Filter these entries down to lines holding "work".

[[ Source records, beginning ]]

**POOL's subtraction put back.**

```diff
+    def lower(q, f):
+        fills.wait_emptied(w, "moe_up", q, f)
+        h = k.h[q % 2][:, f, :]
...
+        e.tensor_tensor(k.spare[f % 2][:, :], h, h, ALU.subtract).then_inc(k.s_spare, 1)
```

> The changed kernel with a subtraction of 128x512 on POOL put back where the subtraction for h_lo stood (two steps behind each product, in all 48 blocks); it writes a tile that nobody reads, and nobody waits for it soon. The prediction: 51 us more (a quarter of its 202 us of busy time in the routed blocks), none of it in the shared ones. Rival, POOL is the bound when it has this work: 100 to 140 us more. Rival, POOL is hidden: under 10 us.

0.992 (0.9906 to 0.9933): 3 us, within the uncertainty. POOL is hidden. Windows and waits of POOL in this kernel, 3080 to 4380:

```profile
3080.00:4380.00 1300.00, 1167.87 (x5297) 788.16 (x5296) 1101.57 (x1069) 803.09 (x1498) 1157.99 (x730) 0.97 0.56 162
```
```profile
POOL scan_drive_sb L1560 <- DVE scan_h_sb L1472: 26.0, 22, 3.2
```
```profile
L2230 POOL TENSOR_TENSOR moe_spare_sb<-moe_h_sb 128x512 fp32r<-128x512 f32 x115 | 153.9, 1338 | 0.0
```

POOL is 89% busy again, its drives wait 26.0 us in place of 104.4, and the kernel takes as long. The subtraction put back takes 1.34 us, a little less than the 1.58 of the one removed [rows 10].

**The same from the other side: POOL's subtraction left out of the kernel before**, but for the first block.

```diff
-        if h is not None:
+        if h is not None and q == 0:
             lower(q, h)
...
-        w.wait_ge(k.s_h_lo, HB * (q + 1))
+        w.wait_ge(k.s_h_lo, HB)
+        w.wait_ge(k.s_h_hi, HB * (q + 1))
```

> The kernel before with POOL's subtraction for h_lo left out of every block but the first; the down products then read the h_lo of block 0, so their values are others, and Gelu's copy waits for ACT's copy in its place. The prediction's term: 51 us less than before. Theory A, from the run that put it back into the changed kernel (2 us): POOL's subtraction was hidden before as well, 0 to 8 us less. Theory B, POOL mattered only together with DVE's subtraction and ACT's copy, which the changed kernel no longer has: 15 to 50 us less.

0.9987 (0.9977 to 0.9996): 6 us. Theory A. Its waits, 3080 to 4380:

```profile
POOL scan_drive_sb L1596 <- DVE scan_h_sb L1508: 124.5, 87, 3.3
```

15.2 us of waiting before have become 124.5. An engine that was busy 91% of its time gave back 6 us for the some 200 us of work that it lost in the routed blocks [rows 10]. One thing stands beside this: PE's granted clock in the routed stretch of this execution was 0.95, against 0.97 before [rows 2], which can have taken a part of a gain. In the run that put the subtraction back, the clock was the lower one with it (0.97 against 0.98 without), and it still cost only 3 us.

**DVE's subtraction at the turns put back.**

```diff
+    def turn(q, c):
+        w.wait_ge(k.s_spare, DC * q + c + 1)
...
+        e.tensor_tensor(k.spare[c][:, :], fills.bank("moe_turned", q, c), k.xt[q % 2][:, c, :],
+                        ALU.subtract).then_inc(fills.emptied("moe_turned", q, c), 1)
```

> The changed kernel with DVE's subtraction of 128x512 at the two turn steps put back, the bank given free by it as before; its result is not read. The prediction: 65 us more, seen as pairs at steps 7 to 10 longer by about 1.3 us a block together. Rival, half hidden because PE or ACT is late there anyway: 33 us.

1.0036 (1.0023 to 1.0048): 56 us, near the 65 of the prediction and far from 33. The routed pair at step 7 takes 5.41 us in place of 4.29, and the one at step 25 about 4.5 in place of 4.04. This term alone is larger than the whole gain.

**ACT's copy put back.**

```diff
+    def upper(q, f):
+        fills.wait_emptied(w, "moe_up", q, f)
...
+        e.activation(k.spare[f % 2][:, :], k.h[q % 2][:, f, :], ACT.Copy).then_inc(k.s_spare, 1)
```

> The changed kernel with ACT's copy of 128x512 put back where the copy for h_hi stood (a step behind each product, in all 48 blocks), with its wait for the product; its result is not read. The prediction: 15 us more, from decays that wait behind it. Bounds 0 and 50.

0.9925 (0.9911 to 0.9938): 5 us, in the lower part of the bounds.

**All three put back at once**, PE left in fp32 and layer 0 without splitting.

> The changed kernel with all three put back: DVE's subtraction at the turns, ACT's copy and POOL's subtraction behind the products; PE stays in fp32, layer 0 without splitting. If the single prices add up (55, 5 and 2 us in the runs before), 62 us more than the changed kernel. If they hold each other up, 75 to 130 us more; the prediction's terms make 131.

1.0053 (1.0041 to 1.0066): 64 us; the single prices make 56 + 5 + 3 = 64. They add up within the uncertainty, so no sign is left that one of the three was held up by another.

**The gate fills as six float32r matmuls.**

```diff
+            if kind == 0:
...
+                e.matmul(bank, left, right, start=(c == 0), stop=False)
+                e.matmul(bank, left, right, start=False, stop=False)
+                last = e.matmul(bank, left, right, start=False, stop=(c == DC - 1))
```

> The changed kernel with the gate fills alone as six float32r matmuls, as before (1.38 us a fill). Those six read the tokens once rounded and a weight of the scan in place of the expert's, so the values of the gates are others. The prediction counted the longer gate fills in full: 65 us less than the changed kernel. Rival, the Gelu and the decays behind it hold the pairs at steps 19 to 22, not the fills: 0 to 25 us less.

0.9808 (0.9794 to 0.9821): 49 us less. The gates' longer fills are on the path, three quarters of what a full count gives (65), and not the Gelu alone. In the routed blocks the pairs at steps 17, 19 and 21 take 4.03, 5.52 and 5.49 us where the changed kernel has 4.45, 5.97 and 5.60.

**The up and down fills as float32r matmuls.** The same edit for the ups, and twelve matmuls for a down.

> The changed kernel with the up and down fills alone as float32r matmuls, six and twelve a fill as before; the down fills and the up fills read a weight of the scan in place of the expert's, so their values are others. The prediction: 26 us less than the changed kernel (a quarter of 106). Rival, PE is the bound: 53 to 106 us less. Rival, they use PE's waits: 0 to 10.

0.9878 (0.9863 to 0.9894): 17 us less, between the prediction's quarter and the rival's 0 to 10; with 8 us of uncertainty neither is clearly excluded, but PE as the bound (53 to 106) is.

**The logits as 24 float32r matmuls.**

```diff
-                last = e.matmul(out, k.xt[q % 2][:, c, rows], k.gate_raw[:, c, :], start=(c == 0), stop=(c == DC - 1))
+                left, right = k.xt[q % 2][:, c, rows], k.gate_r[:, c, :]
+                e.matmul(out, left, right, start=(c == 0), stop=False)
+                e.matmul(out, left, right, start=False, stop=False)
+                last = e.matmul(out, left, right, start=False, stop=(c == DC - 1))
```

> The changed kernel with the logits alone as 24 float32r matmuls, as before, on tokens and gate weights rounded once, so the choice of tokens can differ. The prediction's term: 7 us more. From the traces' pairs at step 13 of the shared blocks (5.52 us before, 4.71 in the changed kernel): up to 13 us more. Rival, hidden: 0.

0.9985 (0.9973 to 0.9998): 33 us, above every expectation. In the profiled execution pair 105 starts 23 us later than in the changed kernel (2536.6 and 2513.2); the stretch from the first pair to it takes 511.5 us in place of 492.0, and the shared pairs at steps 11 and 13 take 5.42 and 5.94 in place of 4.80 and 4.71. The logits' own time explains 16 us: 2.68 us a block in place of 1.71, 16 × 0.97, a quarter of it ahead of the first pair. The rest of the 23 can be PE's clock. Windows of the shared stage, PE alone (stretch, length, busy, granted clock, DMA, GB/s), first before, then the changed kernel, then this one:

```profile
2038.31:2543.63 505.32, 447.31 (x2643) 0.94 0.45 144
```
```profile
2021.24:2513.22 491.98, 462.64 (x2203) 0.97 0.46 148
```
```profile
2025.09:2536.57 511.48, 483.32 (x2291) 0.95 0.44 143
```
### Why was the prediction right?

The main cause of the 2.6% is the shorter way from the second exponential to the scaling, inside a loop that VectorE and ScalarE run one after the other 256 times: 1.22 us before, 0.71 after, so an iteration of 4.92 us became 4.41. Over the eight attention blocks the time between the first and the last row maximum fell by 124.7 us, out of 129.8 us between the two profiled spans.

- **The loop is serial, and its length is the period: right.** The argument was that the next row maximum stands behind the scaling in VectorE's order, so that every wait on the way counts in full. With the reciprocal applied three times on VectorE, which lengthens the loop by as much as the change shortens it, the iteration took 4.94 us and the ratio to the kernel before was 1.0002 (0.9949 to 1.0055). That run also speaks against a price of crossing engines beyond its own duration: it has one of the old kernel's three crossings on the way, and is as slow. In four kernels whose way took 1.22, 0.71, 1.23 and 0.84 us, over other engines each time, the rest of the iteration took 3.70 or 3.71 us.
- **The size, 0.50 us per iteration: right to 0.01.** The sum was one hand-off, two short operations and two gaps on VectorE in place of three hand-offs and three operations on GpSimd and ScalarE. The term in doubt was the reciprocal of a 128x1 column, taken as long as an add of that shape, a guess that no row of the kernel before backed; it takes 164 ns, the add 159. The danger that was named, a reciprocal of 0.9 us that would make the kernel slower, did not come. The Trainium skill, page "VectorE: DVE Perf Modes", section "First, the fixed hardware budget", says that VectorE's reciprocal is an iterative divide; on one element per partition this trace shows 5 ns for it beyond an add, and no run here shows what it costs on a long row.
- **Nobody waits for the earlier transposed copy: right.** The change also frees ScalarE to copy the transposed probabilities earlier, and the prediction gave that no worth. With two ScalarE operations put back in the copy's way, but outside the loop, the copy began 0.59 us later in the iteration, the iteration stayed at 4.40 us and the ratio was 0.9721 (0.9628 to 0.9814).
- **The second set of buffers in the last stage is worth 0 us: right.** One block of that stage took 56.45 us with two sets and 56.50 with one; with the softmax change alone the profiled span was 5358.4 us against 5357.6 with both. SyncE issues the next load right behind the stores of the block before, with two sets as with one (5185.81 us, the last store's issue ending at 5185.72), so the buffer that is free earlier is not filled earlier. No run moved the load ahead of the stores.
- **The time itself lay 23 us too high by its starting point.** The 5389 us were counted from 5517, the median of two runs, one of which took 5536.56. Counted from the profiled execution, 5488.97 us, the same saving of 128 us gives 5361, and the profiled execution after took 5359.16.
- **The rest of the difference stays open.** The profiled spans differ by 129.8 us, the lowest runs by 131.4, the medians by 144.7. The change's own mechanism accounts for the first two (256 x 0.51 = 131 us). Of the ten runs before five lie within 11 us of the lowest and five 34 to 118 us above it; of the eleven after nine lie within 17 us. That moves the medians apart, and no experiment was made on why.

[[ Source records, end ]]

== Exercise answer ==
> The changed kernel with a subtraction of 128x512 on POOL put back where the subtraction for h_lo stood (two steps behind each product, in all 48 blocks); it writes a tile that nobody reads, and nobody waits for it soon. The prediction: 51 us more (a quarter of its 202 us of busy time in the routed blocks), none of it in the shared ones. Rival, POOL is the bound when it has this work: 100 to 140 us more. Rival, POOL is hidden: under 10 us.
15.2 us of waiting before have become 124.5. An engine that was busy 91% of its time gave back 6 us for the some 200 us of work that it lost in the routed blocks [rows 10]. One thing stands beside this: PE's granted clock in the routed stretch of this execution was 0.95, against 0.97 before [rows 2], which can have taken a part of a gain. In the run that put the subtraction back, the clock was the lower one with it (0.97 against 0.98 without), and it still cost only 3 us.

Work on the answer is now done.